Vampires: The Next Eating Disorder?

Full disclosure: I do not watch vampire shows or read vampire books. I have a vague notion of who Robert Pattinson is simply because he keeps popping up in US Weekly during my Stepmill sessions. Oh, and yesterday I sat slackjawed as I watched Twilight Saga: New Moon star Kellan Lutz do the most amazing and hypersexual set of push-ups I’ve ever seen on Ellen. But aside from that, my vampire pop culture knowledge is nil. I never even watched Buffy. The closest I’ve come to even caring about a vampire was in kindergarten, when Count von Count taught me my 1, 2, 3s on Sesame Street.

That said, bloodsucking is H-O-T right now. Bella and Edward and Jacob are the IT boys and girls for lady teenagers worldwide and even my mommy friends who somehow juggle working full time and caring for their little kids are finding the time to page through New Moon.

Now, eating disorders aren’t the first thing that spring to mind when I think about vampires--although a diet composed solely of blood does sound a bit excessive (at least they needn’t worry about anemia! Heh heh.) Oh, and if I wanted to be crass, I could make the case that the cover art for Twilight might simultaneously be used to illustrate an extremely disordered “What I Ate This Week” food journal. (Good thing I’m not crass.) But I’ve spotted a few small blogs that have somehow made a link between the two. For example, in this story, the author points out that Kristen Stewart (who plays Bella) is often used as “thinspo” by websites that promote anorexia or bulimia (aka “pro-ana” or “pro-mia” sites.) Here’s a pic of the actress, who told Allure Magazine that she worries about being too skinny, doesn’t exercise, and thinks of herself as “skinny fat.” The examiner.com author also states that while Stewart’s exact weight is not publicly known, “reports are that the ‘requirements’  for her body double were to be 5'5" tall and weigh 105 pounds. If that is indeed her weight, that would mean that she has a Body Mass Index of 17.5. According to the National Heart Lung and Blood Institute, the lowest healthy BMI is 18.5. For Kristin, that means her lowest healthy weight would be 111 pounds on her 65 inch frame.

For all those eating disorder-prone boys out there, Taylor Lautner (who plays Jacob) reportedly gained over 30 pounds of muscle for his New Moon role. He even told Men’s Health he had to cut down on his cardio because "I was exercising so hard that I began to lose weight."

And in this feministing.com blog post, a self-described anorexic named LadyAnon wrote about the many parallels between vampires and women with eating disorders:

-Both vampires and anorexics feel like outsiders, “disconnected from the mainstream, lonely, cold and isolated.”

-Neither vampires nor anorexics can control what they eat: Like a vampire licking blood off the floor, “I too have been made to feel like a freak for urges I can’t control. I too am shamed by what I eat and how I eat it--the need to pour pints of water into my cereal bowl to water down the milk, to eat freakishly slowly with my hands, tearing sandwiches into tiny mouthfuls piece by piece, sucking rather than chewing. I too am ashamed by the food rules that govern my life, but I do not feel I have a choice over them.”

-Both vampires and anorexics must decide whether to share their secret with new friends or romantic partners, even at the risk of alienating or scaring them away.

Not to take away from LadyAnon’s struggle in any way, but my assessment of this whole alleged vampire-eating disorder connection can be summed up in three words:

Mountain: Meet molehill.

I’m sorry, but this isn’t the Twilight Saga it’s being portrayed as. An eating disorder is a psychiatric disease affecting more than eight million men and women. It leads to physical and emotional agony, hospitalizations and often, death. It’s a health-damaging and soul-crushing way for people to deal with their misery without addressing the actual life issues causing them pain.

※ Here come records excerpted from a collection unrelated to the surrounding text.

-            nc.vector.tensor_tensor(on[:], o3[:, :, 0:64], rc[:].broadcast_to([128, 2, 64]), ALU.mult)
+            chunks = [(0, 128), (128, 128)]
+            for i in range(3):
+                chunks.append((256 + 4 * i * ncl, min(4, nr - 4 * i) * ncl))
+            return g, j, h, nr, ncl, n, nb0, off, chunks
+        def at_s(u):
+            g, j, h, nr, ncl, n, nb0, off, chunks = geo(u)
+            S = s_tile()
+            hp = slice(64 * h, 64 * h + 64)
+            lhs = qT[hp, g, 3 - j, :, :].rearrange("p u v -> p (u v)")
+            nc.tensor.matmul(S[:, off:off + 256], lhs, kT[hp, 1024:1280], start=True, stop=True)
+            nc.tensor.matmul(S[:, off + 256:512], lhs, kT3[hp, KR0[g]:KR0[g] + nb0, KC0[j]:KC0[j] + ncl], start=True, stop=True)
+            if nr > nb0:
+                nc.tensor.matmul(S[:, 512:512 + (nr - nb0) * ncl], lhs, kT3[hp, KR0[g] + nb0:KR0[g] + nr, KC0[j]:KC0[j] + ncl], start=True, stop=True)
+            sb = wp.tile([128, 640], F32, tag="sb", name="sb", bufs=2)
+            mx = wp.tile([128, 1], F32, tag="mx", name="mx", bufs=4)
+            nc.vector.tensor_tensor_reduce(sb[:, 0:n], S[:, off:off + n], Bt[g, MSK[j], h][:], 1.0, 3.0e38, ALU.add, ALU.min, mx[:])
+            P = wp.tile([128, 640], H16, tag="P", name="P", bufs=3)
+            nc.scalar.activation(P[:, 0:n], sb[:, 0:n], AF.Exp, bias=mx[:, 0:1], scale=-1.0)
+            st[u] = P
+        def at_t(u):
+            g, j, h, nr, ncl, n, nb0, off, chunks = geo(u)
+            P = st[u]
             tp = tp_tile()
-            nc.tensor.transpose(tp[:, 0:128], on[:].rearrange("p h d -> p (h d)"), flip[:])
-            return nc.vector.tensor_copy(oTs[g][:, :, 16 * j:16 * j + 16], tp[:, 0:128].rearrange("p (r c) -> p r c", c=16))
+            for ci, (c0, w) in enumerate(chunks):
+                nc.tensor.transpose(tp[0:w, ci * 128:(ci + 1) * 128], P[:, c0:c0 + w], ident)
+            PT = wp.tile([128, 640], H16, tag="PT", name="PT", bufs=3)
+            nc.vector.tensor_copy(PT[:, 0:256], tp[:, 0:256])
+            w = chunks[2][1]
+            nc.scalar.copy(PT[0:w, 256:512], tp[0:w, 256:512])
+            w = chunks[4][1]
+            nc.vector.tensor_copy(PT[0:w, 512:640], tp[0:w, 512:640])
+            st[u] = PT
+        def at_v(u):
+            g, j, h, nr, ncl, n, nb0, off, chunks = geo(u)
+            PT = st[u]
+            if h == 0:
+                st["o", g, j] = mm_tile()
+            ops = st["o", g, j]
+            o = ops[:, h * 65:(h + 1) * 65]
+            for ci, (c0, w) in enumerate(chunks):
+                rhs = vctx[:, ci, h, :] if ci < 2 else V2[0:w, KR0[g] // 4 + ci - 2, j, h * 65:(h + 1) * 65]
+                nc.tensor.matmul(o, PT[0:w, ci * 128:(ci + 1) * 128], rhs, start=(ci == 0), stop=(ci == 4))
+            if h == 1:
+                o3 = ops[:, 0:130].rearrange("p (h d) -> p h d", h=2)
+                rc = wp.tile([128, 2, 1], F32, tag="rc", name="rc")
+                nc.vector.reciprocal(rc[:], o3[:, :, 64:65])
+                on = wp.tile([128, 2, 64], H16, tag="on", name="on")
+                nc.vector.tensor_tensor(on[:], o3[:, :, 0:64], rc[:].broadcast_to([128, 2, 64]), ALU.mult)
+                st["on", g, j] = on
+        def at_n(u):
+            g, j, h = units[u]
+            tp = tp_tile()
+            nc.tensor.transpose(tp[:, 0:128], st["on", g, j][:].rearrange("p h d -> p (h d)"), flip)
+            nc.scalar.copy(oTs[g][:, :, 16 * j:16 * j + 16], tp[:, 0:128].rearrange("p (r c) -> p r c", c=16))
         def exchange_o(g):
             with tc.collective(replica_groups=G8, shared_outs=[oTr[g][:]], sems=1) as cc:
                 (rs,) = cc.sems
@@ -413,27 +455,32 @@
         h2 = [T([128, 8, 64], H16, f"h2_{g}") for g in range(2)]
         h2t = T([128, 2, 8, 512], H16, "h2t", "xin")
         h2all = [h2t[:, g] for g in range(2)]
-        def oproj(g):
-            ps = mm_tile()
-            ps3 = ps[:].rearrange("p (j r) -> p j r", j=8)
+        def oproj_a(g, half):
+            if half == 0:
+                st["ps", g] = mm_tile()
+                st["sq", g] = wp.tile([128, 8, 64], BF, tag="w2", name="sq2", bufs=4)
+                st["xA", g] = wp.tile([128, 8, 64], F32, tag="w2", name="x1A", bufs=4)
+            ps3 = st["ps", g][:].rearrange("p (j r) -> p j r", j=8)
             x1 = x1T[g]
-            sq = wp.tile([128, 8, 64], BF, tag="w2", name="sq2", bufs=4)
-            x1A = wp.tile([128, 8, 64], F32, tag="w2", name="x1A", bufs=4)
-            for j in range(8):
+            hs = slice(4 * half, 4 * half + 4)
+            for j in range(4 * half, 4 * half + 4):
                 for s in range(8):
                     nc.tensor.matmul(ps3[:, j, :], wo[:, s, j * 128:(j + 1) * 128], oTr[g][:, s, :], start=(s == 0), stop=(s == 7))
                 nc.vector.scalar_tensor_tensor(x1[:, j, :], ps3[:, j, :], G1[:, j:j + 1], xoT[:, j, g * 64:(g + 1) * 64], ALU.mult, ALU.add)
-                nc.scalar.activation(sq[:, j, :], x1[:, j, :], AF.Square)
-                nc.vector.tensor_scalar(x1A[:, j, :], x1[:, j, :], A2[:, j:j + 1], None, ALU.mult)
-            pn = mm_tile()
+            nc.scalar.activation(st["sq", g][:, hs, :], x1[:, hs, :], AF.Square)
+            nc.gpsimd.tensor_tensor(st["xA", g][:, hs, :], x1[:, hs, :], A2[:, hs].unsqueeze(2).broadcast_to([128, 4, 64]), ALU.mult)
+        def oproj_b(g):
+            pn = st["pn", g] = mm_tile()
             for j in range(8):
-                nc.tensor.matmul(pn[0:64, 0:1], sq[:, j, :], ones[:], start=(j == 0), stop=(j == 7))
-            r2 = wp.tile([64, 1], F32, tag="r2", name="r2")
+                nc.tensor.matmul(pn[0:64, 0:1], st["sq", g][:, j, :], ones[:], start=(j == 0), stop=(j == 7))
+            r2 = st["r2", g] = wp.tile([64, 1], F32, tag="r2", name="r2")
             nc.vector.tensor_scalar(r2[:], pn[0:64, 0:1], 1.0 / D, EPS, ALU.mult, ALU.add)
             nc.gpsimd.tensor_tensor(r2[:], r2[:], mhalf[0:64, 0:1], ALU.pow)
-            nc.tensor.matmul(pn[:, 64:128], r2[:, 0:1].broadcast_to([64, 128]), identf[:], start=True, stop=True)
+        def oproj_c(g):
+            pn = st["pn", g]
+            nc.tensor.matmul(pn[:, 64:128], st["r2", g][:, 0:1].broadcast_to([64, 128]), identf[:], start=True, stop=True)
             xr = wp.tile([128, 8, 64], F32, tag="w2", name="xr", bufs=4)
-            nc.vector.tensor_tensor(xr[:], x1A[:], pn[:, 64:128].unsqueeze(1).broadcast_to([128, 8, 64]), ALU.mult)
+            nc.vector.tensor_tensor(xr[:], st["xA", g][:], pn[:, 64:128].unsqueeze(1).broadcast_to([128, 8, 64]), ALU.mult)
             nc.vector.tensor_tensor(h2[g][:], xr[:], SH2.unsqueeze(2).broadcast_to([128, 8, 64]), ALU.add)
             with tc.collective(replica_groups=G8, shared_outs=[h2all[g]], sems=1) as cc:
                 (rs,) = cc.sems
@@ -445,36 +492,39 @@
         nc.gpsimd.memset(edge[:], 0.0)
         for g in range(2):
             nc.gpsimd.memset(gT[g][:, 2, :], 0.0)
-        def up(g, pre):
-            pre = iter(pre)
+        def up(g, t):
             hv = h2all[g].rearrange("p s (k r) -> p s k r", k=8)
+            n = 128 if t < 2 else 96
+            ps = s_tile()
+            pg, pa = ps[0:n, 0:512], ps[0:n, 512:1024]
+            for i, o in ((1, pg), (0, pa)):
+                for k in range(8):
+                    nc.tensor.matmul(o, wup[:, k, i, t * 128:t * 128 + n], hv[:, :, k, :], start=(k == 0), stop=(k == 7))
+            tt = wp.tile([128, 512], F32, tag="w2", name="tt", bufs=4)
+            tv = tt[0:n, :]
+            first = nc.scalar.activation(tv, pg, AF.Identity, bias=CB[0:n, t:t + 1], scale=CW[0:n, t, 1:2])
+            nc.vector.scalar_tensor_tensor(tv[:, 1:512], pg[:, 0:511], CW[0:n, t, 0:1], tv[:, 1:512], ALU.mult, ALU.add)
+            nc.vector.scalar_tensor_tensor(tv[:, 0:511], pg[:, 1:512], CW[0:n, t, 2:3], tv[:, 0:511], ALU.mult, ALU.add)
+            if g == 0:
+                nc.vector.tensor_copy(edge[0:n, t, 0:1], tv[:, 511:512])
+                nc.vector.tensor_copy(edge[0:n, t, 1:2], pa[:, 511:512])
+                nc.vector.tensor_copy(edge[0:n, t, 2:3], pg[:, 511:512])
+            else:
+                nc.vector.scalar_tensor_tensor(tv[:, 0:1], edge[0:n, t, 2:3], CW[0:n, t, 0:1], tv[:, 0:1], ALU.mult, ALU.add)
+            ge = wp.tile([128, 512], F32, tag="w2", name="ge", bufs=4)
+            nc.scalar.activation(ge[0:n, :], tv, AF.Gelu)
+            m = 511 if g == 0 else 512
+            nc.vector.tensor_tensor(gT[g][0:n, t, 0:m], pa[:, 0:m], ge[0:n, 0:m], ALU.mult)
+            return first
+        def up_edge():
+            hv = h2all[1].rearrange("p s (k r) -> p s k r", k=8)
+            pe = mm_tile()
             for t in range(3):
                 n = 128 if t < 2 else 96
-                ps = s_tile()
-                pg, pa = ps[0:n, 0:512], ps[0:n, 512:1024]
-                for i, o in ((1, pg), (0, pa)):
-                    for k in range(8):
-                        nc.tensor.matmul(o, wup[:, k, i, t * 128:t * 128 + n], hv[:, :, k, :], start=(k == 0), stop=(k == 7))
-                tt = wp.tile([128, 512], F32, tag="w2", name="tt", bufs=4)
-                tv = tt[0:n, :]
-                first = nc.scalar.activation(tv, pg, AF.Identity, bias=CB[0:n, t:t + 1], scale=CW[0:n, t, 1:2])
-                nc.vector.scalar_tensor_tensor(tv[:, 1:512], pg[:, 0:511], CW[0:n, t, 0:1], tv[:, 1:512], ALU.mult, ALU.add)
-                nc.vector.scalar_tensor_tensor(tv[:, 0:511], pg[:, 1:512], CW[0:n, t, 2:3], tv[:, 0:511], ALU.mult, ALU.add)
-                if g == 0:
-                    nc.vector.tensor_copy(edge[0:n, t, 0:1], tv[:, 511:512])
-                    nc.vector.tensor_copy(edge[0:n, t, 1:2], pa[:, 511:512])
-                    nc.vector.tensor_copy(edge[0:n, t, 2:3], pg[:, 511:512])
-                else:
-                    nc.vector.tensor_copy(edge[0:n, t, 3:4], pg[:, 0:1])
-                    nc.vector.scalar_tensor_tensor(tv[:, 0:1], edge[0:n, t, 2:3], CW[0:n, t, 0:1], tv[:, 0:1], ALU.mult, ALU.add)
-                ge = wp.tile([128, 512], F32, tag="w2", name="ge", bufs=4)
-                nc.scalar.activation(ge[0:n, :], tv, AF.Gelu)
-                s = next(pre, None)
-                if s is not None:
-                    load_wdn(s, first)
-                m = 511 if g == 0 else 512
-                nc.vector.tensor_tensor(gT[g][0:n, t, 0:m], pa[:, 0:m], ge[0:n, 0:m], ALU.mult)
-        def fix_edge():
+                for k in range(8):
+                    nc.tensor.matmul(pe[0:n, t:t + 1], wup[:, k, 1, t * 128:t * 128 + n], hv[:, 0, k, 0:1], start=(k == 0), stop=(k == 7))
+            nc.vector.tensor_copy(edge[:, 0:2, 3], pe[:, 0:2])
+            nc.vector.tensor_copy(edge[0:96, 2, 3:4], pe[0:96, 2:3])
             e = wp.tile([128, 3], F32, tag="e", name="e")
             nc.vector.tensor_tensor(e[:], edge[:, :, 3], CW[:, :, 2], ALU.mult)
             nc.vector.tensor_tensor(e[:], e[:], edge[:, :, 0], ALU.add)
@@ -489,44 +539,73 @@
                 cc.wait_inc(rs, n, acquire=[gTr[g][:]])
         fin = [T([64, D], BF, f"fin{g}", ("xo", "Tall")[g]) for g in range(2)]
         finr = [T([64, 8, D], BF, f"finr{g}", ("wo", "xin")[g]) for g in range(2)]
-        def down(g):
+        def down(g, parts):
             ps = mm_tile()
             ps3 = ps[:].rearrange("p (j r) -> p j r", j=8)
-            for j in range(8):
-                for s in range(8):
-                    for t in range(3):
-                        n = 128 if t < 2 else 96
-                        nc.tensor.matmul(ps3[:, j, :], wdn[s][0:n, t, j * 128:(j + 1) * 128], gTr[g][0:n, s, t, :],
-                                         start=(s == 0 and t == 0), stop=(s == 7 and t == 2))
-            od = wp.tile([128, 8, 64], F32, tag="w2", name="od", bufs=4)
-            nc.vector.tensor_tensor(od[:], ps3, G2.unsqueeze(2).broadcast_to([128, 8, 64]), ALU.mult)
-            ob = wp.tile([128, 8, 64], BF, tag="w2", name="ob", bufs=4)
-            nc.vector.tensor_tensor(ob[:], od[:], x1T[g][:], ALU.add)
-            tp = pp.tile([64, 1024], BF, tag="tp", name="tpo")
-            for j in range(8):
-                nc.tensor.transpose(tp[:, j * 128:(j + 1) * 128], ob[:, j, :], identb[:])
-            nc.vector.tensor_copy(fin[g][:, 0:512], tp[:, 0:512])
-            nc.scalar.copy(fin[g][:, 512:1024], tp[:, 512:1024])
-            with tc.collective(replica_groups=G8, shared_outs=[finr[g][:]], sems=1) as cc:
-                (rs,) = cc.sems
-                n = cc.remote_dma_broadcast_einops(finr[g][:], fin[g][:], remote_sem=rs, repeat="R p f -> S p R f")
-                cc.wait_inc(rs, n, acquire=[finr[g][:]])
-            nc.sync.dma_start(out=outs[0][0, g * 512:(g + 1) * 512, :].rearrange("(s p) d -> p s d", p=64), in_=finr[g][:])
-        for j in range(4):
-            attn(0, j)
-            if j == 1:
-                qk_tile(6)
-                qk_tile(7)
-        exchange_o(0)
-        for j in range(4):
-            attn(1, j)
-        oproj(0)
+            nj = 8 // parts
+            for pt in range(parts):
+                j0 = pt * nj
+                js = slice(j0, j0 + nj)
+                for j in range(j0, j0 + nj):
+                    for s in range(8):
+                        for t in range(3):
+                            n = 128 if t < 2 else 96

Vampires, on the other hand, are not real. They are made-up, fictionalized TV, movie and book characters. Like Mickey Mouse or He-Man. Comparing anorexics to vampires is like comparing people in wheelchairs to Smurfs because they both have to deal with looking different than everyone else (eg disabled; blue). It trivializes the situation at hand. I mean, if it somehow helps a woman struggling with an ED to see links between her and a vampire actress she idolizes, then I suppose there’s no harm. But seriously, if people start attacking vampire movies for inspiring extreme thinness and eating disorders, that’s a bandwagon I just can’t jump on. (Surprisingly, I can actually see it more for the boys than the girls here: 30 pounds of muscle is an insanely unrealistic goal and I acknowledge it could be possible that a shy, lanky boy at home might read that and feel pressure to bulk up himself.)

What do you think? Is this a connection you can sink your teeth into?